==== Exercise input
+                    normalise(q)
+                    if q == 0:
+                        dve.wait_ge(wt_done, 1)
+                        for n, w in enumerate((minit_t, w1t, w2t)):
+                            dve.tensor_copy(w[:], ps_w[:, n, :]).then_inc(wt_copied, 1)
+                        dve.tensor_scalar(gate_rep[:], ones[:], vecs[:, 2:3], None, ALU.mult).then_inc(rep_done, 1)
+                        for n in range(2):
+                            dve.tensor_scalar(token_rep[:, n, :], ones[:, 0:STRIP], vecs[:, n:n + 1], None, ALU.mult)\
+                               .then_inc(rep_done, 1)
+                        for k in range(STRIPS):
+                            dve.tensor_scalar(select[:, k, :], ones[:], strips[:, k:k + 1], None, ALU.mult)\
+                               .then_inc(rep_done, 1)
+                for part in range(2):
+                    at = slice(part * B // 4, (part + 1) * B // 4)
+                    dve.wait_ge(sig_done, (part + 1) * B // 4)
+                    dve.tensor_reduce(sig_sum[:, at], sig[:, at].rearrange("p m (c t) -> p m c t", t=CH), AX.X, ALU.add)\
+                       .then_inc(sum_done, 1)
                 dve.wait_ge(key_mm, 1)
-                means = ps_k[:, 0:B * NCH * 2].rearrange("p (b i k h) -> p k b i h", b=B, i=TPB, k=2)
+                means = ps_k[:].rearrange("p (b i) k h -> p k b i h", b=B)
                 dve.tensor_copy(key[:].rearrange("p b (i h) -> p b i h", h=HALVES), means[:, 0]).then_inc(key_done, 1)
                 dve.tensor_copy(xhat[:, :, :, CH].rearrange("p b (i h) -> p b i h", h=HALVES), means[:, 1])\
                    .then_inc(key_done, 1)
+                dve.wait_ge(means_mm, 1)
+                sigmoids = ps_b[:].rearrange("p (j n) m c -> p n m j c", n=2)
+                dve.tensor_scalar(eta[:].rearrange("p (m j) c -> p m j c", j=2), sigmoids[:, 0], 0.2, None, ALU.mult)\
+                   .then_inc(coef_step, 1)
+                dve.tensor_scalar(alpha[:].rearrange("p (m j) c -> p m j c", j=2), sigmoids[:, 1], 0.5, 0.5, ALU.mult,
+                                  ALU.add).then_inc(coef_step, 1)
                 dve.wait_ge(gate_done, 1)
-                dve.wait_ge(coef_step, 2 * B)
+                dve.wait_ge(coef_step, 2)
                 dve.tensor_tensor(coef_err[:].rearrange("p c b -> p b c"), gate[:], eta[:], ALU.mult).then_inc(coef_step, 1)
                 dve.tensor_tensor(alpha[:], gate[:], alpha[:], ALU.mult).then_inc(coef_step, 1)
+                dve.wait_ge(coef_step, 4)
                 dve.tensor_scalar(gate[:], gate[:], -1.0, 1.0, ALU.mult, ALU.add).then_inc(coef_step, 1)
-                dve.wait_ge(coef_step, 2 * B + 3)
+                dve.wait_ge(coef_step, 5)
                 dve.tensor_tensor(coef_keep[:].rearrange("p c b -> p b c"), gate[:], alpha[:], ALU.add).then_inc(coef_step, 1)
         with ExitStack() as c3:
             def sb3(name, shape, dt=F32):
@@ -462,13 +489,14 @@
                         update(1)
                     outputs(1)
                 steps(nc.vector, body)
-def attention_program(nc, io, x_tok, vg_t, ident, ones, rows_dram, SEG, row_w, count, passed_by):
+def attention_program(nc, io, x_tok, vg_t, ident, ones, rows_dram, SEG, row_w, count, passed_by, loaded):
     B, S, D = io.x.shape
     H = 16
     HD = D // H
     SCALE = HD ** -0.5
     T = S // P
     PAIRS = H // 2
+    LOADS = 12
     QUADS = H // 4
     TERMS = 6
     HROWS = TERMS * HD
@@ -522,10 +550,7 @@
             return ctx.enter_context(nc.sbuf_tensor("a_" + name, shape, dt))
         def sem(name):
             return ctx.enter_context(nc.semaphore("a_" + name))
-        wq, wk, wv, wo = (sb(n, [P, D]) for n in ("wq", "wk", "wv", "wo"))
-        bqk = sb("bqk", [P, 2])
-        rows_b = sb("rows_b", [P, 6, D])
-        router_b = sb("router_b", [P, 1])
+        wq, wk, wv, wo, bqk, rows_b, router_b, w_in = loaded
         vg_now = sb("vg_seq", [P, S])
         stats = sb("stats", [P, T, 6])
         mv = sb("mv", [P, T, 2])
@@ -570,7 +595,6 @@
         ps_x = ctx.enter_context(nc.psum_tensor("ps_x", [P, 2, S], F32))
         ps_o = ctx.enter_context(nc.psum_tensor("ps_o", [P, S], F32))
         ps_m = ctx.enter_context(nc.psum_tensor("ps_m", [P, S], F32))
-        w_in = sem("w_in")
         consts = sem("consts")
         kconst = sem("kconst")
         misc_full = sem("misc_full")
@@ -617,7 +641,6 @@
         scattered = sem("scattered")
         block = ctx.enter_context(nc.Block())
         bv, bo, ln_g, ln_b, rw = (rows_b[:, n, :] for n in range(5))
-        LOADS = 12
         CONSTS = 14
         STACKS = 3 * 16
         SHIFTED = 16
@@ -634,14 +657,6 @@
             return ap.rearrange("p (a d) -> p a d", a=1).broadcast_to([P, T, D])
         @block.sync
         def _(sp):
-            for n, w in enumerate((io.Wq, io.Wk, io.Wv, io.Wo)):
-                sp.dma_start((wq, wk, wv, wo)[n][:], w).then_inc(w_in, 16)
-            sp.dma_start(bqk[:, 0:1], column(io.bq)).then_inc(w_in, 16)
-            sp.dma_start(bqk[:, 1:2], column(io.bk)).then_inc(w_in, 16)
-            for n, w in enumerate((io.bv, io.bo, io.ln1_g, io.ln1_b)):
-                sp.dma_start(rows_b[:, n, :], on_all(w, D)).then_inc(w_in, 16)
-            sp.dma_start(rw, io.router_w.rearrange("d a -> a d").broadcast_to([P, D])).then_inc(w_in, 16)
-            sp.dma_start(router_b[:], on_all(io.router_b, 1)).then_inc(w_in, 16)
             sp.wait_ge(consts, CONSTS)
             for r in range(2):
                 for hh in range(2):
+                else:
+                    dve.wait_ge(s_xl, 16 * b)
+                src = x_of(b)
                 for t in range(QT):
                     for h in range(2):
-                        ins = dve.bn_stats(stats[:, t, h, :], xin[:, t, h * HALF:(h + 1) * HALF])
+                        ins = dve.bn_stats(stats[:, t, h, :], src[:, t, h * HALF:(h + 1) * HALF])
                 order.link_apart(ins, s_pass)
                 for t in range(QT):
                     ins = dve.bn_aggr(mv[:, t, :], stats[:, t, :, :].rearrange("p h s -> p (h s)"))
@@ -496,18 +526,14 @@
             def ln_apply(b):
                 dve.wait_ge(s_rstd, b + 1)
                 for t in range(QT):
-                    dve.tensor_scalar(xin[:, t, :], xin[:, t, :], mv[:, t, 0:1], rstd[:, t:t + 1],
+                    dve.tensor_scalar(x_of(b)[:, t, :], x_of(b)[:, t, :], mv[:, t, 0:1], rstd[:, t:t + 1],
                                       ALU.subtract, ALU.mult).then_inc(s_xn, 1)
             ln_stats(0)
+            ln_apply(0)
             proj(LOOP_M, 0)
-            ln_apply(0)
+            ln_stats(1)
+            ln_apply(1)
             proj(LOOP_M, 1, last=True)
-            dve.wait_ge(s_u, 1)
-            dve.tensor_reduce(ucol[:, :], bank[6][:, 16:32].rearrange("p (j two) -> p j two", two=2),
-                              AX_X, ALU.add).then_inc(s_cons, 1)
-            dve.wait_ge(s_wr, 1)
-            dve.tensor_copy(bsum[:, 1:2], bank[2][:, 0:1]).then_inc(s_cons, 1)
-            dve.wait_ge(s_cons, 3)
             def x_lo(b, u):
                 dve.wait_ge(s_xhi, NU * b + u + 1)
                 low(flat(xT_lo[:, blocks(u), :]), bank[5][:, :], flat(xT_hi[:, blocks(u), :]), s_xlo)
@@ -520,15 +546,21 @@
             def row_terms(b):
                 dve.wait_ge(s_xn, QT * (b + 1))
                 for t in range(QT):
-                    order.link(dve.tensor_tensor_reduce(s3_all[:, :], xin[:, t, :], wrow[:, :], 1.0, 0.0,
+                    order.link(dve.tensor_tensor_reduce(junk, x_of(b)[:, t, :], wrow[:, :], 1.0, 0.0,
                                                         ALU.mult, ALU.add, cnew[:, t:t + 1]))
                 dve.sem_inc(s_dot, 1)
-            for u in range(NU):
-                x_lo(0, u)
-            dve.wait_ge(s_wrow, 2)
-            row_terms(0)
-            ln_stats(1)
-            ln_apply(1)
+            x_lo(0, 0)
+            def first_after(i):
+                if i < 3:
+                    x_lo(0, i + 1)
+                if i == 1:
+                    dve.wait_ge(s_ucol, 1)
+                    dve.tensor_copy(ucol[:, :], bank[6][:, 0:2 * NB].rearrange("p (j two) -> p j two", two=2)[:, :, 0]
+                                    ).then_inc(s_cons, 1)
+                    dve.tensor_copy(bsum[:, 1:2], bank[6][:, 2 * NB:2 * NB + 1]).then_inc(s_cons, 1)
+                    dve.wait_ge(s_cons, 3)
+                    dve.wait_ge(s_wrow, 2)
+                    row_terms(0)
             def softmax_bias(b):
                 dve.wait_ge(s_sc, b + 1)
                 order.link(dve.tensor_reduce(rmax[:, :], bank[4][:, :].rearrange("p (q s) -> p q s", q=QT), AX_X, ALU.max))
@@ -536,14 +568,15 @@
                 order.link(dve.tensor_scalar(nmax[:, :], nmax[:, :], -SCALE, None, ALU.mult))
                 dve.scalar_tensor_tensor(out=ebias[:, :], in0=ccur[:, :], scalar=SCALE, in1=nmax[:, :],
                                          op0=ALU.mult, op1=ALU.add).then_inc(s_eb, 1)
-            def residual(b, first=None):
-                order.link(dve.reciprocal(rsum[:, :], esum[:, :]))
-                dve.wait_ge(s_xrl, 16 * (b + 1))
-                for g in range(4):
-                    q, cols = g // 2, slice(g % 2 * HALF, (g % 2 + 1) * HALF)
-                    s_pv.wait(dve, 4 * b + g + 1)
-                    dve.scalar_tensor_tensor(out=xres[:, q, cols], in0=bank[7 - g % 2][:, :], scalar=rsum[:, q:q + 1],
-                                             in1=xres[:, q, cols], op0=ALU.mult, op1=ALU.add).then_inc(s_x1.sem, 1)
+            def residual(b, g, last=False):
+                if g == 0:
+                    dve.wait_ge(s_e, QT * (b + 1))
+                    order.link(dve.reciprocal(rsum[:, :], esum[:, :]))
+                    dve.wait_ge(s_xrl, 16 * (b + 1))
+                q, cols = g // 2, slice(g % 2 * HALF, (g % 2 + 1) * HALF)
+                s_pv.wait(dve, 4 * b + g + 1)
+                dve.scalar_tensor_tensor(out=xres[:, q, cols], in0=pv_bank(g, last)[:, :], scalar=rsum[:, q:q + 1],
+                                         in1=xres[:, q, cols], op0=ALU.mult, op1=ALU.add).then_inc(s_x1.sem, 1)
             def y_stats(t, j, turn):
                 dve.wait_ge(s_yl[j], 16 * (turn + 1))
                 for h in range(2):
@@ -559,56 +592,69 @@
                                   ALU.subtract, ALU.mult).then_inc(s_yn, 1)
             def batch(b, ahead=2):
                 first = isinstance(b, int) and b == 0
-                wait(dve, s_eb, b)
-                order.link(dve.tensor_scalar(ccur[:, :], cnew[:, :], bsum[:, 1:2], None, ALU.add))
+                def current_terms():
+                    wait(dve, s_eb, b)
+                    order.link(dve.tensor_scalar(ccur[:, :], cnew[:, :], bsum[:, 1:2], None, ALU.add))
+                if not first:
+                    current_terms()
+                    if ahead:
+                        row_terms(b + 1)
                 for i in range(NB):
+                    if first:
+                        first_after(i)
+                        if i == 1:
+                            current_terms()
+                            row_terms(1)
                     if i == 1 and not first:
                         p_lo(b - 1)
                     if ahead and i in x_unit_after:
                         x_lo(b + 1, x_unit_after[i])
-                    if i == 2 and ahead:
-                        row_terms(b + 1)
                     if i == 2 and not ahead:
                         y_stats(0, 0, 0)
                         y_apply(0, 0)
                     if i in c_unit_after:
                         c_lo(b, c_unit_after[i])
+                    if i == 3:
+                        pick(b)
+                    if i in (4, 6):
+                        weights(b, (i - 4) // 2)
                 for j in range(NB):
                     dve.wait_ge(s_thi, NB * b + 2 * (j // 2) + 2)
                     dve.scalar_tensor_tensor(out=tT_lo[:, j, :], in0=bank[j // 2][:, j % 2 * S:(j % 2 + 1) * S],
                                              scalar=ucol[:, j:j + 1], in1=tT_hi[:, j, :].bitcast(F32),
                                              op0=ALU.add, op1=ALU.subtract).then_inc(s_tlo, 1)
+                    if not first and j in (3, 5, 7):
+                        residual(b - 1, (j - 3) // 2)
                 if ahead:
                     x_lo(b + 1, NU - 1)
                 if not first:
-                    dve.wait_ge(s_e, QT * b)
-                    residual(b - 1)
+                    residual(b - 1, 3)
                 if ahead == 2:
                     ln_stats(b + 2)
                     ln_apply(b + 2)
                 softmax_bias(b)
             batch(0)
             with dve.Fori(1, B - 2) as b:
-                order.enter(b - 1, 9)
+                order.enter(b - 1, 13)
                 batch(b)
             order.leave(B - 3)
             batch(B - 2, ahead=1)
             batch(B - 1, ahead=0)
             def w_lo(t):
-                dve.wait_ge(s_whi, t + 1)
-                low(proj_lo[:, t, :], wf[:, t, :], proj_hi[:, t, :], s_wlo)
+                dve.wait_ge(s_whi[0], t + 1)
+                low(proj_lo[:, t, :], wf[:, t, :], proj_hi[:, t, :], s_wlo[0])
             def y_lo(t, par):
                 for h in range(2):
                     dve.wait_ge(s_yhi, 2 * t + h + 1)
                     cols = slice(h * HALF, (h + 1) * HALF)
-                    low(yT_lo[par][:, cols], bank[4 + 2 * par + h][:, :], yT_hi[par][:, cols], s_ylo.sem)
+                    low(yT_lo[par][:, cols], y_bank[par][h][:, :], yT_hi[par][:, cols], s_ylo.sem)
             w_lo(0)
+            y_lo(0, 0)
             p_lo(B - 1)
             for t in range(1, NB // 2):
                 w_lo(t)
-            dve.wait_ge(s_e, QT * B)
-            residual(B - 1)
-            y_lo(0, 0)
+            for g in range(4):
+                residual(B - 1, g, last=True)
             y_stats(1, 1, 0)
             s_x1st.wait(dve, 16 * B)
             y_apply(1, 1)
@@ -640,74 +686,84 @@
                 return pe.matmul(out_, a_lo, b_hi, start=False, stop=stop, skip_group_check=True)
========
Task goal
Scan the lines above for "not first and" and for "residual(b - 1, 3)". Repeat exactly the line holding each of them and every line in between.

Solution
+                    if not first and j in (3, 5, 7):
+                        residual(b - 1, (j - 3) // 2)
                 if ahead:
                     x_lo(b + 1, NU - 1)
                 if not first:
-                    dve.wait_ge(s_e, QT * b)
-                    residual(b - 1)
+                    residual(b - 1, 3)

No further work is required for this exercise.